[Records from a data collection]
* * * * *

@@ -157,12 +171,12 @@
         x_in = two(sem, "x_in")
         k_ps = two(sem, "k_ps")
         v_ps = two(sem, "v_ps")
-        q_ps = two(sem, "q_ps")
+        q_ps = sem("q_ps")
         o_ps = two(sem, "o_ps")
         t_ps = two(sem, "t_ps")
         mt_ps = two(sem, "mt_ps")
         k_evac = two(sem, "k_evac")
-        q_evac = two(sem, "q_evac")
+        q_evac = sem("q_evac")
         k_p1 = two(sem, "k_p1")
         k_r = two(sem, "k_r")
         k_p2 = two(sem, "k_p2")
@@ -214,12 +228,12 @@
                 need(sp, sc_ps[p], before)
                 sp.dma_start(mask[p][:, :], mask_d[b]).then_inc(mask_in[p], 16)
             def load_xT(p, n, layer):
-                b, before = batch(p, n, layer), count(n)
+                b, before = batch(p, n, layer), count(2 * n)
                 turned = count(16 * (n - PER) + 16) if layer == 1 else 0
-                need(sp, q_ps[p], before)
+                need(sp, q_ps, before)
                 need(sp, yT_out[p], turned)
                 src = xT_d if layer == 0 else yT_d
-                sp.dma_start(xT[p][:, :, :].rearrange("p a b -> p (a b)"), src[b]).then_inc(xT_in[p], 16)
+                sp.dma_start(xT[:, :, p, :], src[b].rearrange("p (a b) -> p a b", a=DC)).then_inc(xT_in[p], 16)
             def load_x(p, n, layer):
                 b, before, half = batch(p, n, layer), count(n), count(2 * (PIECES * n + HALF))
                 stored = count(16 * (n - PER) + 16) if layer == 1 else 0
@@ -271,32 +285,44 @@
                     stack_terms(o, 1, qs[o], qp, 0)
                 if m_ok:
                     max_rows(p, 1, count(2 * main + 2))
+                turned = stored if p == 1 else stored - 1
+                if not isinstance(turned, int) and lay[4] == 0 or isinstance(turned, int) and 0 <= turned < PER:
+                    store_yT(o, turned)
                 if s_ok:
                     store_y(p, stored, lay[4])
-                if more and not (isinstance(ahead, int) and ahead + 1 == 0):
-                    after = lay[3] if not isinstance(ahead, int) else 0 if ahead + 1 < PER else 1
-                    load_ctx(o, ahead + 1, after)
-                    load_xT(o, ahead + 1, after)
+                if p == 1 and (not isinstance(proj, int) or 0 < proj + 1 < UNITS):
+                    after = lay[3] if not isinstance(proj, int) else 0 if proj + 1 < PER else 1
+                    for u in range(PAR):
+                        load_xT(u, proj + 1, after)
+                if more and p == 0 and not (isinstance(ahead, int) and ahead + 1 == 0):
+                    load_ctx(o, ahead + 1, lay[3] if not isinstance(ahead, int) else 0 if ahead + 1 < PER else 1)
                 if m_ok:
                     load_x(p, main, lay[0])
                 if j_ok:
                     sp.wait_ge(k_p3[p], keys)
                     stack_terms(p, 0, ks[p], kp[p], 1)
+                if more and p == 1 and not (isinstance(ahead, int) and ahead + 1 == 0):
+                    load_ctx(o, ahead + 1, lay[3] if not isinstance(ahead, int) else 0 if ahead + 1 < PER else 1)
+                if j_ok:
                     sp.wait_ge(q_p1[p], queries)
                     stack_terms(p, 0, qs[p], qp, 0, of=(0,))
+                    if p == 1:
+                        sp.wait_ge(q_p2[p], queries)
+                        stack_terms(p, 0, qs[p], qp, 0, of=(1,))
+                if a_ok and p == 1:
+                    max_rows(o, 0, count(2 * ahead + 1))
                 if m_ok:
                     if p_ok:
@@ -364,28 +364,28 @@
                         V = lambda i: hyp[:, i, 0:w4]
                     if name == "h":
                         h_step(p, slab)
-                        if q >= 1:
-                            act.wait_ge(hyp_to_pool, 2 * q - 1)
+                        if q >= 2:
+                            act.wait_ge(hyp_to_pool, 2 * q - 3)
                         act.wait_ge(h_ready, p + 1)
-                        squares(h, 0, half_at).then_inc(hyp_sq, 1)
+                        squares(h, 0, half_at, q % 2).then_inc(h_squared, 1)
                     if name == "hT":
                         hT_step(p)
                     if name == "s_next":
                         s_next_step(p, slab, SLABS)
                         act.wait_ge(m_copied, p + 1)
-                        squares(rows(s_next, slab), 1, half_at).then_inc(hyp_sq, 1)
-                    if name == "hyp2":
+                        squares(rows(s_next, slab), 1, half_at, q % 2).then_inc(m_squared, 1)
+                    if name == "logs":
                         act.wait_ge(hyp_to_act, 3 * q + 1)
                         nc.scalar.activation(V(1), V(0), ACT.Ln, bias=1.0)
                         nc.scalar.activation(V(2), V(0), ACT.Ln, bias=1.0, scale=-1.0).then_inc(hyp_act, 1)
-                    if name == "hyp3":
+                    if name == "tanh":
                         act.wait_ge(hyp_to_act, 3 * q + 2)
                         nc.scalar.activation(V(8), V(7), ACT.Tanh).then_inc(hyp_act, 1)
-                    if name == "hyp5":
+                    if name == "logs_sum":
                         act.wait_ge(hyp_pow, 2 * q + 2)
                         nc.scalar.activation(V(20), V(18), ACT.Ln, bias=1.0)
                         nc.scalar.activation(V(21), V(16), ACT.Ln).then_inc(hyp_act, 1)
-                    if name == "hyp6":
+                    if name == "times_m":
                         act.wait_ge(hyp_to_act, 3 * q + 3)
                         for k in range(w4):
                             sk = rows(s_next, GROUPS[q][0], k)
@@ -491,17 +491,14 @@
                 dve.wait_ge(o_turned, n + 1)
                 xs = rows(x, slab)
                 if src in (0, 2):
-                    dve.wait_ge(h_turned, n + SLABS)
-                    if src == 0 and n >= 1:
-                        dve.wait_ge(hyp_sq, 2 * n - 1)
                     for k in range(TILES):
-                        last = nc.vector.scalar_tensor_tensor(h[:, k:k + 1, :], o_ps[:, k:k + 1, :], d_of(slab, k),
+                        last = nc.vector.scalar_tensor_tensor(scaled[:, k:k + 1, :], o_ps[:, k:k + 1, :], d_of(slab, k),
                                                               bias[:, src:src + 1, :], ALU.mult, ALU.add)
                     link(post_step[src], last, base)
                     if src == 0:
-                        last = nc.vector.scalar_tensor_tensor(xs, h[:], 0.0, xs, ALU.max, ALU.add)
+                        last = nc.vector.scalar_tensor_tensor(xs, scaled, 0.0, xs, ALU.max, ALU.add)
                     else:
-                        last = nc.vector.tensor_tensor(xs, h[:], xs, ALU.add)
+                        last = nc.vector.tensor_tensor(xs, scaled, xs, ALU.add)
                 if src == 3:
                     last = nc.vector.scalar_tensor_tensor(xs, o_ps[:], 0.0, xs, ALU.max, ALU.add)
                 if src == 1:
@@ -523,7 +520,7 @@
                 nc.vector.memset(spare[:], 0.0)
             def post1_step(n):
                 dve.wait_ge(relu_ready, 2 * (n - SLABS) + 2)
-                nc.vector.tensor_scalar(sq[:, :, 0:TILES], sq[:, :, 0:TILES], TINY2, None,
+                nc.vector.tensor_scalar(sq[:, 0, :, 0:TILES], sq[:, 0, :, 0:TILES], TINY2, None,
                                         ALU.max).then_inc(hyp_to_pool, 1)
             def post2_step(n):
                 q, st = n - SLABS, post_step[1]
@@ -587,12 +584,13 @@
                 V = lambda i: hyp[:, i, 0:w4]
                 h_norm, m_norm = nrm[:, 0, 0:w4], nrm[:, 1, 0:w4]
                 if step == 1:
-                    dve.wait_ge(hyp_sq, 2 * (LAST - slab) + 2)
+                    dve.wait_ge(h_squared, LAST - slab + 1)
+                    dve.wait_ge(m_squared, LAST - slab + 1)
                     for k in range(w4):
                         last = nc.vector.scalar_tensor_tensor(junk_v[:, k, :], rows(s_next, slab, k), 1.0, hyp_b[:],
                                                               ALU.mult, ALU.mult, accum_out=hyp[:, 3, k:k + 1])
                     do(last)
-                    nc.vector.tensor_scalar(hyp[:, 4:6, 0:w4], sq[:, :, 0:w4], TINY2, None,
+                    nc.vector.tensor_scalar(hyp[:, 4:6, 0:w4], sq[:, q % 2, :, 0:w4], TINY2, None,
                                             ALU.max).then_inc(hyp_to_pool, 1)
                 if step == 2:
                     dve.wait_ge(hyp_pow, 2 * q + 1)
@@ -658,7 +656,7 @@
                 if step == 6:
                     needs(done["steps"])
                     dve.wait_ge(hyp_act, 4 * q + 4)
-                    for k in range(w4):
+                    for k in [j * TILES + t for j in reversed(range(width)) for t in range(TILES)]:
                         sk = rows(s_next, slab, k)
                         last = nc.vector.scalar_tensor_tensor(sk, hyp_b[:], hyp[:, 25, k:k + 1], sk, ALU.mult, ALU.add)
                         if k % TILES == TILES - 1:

* * * * *

TASK PROMPT: Tally each line above that includes "bias". Reply with the total only.

ANSWER SPACE: 4